Association for Behavior Analysis International

This symposium explores the use of advanced computational and analytical methods in understanding and predicting complex behavioral phenomena. Presentations will examine how machine learning and nonlinear dynamics can inform both basic behavioral processes and real-world therapeutic outcomes. By using these tools, the speakers aim to address key theoretical and practical challenges in behavior analysis. The presentations will discuss how machine learning and nonlinear dynamics enhance our understanding of real-time associative conditioning processes, uncover hidden patterns in therapeutic interactions, provide new perspectives on behavioral allocation, and reveal complex response patterns in probabilistic schedules of reinforcement. Together, these studies will highlight the potential of computational models to refine existing theories and generate new hypotheses that are more in line with the complexities of real-world behavior. By bridging basic experimental research with practical real-world applications, this symposium aims to expand the scope of what can be measured, predicted, and modified within behavior analysis.
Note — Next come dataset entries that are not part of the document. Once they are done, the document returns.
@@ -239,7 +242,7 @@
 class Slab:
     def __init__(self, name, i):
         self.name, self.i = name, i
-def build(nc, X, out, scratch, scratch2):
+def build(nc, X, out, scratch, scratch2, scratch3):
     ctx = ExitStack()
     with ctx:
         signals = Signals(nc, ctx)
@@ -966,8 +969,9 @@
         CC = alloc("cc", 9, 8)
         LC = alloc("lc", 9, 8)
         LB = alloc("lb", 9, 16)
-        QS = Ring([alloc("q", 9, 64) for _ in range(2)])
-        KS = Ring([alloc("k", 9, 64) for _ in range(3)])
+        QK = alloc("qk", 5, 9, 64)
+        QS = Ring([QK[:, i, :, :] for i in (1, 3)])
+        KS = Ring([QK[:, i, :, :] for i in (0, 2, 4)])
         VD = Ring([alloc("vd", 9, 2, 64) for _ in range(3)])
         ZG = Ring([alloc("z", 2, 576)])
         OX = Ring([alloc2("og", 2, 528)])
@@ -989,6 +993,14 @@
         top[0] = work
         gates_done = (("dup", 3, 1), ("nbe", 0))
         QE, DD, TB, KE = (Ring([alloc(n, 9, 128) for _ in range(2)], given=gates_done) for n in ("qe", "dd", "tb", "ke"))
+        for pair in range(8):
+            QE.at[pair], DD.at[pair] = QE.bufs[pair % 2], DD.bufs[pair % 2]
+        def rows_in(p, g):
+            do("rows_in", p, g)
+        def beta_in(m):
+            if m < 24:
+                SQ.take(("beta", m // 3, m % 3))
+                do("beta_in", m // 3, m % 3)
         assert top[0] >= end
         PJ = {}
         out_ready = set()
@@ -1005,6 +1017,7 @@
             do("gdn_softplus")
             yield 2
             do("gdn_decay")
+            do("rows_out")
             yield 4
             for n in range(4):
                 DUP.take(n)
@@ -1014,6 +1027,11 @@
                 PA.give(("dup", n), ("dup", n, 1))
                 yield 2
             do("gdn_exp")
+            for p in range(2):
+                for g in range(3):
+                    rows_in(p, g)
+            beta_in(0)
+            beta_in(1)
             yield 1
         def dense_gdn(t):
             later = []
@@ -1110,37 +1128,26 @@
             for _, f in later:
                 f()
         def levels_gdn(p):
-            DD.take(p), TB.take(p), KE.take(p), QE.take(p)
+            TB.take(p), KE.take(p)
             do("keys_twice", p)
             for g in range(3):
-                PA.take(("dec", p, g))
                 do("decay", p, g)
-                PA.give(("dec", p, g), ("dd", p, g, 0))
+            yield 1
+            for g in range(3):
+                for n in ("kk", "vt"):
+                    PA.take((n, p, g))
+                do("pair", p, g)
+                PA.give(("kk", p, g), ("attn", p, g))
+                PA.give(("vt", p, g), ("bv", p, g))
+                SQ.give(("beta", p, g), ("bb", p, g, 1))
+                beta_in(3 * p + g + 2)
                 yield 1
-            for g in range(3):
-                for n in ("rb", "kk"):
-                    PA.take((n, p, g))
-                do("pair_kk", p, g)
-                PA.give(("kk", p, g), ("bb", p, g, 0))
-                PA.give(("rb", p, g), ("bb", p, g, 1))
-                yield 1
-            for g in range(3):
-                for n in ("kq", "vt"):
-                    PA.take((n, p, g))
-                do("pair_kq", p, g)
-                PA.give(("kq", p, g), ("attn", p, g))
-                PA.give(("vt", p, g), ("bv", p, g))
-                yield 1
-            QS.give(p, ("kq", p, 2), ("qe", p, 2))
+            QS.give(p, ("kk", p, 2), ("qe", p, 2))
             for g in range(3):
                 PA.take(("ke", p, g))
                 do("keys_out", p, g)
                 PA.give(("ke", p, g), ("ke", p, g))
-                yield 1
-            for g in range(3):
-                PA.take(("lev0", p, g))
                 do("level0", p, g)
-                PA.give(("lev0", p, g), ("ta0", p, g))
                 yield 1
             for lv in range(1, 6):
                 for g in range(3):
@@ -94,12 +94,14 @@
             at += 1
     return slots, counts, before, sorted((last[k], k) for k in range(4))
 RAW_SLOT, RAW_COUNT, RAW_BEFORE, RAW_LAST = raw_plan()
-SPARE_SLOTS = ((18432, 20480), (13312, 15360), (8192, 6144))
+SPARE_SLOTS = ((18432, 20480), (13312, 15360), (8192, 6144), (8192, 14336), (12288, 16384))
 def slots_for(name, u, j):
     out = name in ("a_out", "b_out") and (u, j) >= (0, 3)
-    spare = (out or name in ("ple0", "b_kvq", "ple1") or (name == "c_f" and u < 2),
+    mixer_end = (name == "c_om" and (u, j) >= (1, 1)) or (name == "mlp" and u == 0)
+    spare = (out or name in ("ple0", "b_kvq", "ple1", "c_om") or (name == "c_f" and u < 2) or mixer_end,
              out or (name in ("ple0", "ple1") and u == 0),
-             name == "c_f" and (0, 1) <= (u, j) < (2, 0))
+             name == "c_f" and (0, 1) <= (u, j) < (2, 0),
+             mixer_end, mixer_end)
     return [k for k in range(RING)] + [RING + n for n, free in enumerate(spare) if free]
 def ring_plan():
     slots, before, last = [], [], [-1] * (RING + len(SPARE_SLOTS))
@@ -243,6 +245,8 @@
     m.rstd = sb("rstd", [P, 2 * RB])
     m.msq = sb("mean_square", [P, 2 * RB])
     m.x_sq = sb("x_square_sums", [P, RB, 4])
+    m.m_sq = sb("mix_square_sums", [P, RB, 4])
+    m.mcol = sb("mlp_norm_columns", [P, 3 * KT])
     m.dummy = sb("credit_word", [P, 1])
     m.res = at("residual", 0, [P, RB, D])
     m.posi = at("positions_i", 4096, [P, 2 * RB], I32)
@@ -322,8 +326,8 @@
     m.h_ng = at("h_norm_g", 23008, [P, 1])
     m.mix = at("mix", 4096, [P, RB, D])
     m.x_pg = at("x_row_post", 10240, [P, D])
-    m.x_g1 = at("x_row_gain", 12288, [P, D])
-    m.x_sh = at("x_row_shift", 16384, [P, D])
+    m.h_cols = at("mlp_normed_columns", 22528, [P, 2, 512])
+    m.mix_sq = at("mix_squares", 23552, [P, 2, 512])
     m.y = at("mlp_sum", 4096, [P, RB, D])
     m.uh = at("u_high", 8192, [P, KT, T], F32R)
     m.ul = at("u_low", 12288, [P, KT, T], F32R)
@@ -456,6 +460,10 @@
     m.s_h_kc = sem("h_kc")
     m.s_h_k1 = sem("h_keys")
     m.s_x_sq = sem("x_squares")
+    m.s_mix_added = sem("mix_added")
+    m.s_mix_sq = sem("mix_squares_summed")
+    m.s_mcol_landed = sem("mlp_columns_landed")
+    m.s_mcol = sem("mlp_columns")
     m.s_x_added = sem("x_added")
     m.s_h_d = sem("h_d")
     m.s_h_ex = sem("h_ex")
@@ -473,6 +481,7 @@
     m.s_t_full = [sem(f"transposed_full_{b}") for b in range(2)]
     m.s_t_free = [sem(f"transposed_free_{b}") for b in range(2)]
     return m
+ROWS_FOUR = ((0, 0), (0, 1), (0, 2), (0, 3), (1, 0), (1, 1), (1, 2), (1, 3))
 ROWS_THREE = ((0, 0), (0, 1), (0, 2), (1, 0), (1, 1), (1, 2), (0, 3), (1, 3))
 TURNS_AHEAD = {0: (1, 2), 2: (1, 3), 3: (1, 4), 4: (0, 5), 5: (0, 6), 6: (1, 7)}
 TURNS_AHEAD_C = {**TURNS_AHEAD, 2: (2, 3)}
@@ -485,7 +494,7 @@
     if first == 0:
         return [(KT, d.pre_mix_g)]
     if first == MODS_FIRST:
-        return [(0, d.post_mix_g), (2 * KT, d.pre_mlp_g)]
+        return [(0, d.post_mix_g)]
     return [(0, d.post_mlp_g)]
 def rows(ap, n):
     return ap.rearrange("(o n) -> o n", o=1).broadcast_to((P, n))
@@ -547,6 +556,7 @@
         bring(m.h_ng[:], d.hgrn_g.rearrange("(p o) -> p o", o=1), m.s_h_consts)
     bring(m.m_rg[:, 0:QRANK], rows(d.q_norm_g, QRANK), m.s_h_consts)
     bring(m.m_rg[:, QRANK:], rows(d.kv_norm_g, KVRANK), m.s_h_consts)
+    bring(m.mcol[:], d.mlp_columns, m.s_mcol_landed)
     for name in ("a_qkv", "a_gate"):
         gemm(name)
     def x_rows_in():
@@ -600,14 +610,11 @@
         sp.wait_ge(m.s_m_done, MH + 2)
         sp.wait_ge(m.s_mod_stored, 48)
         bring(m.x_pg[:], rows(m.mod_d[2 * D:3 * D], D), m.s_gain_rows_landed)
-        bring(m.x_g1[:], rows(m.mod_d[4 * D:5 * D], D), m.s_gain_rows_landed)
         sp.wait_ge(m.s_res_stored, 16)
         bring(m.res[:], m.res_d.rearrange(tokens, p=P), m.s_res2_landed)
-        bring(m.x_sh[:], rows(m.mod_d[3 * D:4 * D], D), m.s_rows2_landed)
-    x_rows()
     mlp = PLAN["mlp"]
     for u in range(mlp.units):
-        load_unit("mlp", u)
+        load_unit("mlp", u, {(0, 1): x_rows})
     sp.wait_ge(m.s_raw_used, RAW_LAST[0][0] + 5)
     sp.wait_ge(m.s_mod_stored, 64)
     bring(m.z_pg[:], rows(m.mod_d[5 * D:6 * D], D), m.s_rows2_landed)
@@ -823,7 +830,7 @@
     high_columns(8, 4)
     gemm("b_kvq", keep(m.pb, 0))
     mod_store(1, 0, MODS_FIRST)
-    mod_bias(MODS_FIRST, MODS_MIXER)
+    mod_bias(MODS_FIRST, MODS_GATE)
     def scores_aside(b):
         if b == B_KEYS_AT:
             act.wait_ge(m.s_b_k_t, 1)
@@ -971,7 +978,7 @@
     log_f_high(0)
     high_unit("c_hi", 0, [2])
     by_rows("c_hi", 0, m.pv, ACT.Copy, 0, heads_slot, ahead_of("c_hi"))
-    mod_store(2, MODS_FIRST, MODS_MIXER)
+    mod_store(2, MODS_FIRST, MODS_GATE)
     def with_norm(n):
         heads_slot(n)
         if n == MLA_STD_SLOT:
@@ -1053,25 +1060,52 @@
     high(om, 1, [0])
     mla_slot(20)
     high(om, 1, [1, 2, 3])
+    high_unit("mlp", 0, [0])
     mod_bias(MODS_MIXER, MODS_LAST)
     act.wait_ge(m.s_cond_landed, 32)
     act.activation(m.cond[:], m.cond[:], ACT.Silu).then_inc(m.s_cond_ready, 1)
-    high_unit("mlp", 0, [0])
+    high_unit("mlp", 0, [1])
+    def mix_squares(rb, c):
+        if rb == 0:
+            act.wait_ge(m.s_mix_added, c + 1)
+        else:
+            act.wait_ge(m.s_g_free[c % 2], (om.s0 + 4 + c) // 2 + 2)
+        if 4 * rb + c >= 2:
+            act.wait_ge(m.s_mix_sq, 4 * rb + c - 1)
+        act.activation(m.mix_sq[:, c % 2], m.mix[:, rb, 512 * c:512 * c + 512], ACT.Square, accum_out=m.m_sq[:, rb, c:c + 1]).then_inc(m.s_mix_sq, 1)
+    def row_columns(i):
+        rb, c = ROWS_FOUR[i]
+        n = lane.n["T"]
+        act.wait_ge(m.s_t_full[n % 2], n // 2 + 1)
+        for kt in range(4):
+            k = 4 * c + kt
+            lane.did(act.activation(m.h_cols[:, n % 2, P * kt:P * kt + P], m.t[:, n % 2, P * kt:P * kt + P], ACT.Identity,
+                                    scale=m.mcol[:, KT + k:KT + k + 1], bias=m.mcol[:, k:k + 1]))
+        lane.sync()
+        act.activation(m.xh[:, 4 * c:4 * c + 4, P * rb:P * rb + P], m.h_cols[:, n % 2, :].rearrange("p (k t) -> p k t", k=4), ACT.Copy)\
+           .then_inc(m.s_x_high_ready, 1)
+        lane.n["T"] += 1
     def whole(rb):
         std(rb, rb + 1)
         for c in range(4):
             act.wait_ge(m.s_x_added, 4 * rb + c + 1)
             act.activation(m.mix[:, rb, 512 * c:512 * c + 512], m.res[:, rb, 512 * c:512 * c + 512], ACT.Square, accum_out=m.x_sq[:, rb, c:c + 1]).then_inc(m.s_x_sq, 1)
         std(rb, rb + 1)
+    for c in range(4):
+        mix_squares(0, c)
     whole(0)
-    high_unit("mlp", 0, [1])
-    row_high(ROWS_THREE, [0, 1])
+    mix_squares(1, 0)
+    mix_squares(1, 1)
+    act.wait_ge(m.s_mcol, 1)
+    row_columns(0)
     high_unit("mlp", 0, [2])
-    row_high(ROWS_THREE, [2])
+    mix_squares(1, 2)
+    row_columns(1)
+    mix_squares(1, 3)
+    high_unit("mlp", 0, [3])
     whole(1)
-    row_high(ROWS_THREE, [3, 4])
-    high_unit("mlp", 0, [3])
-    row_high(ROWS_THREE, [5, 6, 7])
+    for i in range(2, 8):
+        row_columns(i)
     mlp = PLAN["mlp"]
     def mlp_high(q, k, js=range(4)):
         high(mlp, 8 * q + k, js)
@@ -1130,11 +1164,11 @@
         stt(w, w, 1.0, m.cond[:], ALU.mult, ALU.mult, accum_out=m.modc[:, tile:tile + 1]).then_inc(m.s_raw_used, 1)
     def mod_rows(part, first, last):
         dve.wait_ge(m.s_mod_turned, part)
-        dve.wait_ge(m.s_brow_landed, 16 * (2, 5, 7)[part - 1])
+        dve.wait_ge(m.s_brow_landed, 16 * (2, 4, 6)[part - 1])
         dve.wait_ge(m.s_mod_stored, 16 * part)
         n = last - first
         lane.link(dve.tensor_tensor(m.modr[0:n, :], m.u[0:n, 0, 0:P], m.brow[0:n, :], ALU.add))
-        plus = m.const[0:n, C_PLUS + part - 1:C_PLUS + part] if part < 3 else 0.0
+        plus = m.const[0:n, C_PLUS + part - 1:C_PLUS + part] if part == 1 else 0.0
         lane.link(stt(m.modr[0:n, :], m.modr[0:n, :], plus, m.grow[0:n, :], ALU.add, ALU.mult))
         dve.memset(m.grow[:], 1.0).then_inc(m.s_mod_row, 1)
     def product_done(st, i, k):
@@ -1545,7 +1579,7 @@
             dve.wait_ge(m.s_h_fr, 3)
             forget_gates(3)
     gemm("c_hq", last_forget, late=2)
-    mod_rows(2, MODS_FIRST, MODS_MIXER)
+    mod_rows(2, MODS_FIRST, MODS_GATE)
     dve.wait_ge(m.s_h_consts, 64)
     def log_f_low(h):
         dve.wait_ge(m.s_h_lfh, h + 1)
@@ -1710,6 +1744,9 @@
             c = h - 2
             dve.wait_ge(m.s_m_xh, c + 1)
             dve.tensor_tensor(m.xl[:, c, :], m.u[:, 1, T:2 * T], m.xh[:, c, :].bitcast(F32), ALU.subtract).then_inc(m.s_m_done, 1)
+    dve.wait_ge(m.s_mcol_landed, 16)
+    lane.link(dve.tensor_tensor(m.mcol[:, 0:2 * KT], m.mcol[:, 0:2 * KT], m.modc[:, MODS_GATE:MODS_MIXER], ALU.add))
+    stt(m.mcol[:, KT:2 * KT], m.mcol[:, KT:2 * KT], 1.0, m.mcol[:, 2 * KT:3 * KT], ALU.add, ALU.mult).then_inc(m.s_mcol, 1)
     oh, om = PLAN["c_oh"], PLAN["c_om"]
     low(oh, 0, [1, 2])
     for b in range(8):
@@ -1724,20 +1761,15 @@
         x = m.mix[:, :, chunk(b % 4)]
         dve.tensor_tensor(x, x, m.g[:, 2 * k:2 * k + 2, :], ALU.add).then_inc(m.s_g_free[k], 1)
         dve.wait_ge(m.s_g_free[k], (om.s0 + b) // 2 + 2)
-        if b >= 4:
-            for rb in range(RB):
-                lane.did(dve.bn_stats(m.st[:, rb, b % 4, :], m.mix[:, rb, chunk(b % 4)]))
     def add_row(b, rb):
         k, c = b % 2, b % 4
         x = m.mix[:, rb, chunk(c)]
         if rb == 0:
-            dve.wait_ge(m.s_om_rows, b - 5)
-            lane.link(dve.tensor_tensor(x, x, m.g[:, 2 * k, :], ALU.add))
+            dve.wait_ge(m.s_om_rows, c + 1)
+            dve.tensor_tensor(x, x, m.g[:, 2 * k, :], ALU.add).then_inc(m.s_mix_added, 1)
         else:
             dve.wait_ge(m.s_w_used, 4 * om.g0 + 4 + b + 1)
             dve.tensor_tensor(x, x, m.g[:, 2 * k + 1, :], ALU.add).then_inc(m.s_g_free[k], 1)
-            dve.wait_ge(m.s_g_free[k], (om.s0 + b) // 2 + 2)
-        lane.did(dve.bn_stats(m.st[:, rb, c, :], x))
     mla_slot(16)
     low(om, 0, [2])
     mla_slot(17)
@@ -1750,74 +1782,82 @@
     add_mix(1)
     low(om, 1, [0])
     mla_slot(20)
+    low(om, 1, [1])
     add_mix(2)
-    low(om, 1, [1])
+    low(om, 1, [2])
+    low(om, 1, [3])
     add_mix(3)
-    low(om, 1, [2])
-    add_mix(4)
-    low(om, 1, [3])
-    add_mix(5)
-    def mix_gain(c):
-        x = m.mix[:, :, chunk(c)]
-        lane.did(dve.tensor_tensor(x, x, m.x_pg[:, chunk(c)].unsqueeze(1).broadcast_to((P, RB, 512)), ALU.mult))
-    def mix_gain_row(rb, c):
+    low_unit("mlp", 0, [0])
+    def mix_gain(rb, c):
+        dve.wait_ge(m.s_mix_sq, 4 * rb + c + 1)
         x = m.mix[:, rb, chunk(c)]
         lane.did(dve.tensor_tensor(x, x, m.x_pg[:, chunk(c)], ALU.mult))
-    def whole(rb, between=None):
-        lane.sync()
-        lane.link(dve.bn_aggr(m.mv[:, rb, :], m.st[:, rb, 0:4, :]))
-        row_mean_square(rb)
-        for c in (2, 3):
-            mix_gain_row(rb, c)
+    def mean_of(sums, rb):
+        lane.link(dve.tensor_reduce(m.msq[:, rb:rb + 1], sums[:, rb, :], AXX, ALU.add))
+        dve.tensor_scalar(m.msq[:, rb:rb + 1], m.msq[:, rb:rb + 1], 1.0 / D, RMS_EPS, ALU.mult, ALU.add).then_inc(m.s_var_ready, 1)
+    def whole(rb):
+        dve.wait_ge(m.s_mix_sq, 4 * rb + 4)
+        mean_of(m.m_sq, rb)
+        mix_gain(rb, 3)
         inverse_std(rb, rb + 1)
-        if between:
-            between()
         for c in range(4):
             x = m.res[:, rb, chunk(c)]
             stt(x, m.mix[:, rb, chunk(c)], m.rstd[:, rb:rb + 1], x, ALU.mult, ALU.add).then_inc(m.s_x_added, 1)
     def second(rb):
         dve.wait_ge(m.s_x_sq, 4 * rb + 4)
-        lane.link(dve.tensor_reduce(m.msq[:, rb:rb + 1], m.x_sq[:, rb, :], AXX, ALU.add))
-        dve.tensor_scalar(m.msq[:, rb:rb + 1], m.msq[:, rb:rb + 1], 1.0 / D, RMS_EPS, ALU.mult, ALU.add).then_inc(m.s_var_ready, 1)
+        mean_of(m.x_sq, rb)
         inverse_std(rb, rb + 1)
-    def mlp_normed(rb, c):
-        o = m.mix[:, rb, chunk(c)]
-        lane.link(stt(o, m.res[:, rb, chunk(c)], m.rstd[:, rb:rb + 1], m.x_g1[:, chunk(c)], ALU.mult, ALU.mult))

This presentation discusses a real-time machine reinforcement learning model of classical conditioning, originally described by Sutton and Barto (1987) and Ludvig, Sutton, and Kehoe (2012). While discussed in computer science and neuroscience, this promising model is often overlooked in behavior analysis. This model uses a temporal difference algorithm to calculate prediction error, which considers differences in prediction across time rather than within a single discrete trial. Like the Rescorla-Wagner model, prediction error is then used to update expected US values. Temporal relationships between stimuli are captured by allowing some trace of a CS to persist after it has ended. Together, these features enable the model to explain a wide range of temporal conditioning phenomena in addition to those explained by the Rescorla-Wagner model. The presentation will explore the model’s foundations in reinforcement learning, its relationship to other classical conditioning models, its strengths and limitations, and its applications in basic research and teaching within behavior analysis.

The matching law states that relative rate of responding equals or “matches” relative rate of reinforcement (Herrnstein, 1961). Herrnstein and Vaughan (1980) proposed melioration as a mechanism for matching. According to melioration, behavior will become allocated to the response alternative with the highest immediate rate of reinforcement. Herrnstein and Vaughan (1980) tested this account against a maximization account which proposes that behavior will become allocated so as to maximize overall rate of reinforcement. Melioration was found to be a better account of matching than maximization. However, according to the quantitative approach taken by machine-based reinforcement learning, melioration and maximization processes should converge to the same results. The discrepancy in empirical results may be due to the extent to which organisms observe environmental states or are sensitive to certain information, a possibility that has been explored empirically. In this talk, we will discuss how the presence or salience of environmental information relates to the melioration and maximization accounts of matching. This will be accomplished through a brief review of empirical work as well as machine-based reinforcement simulations.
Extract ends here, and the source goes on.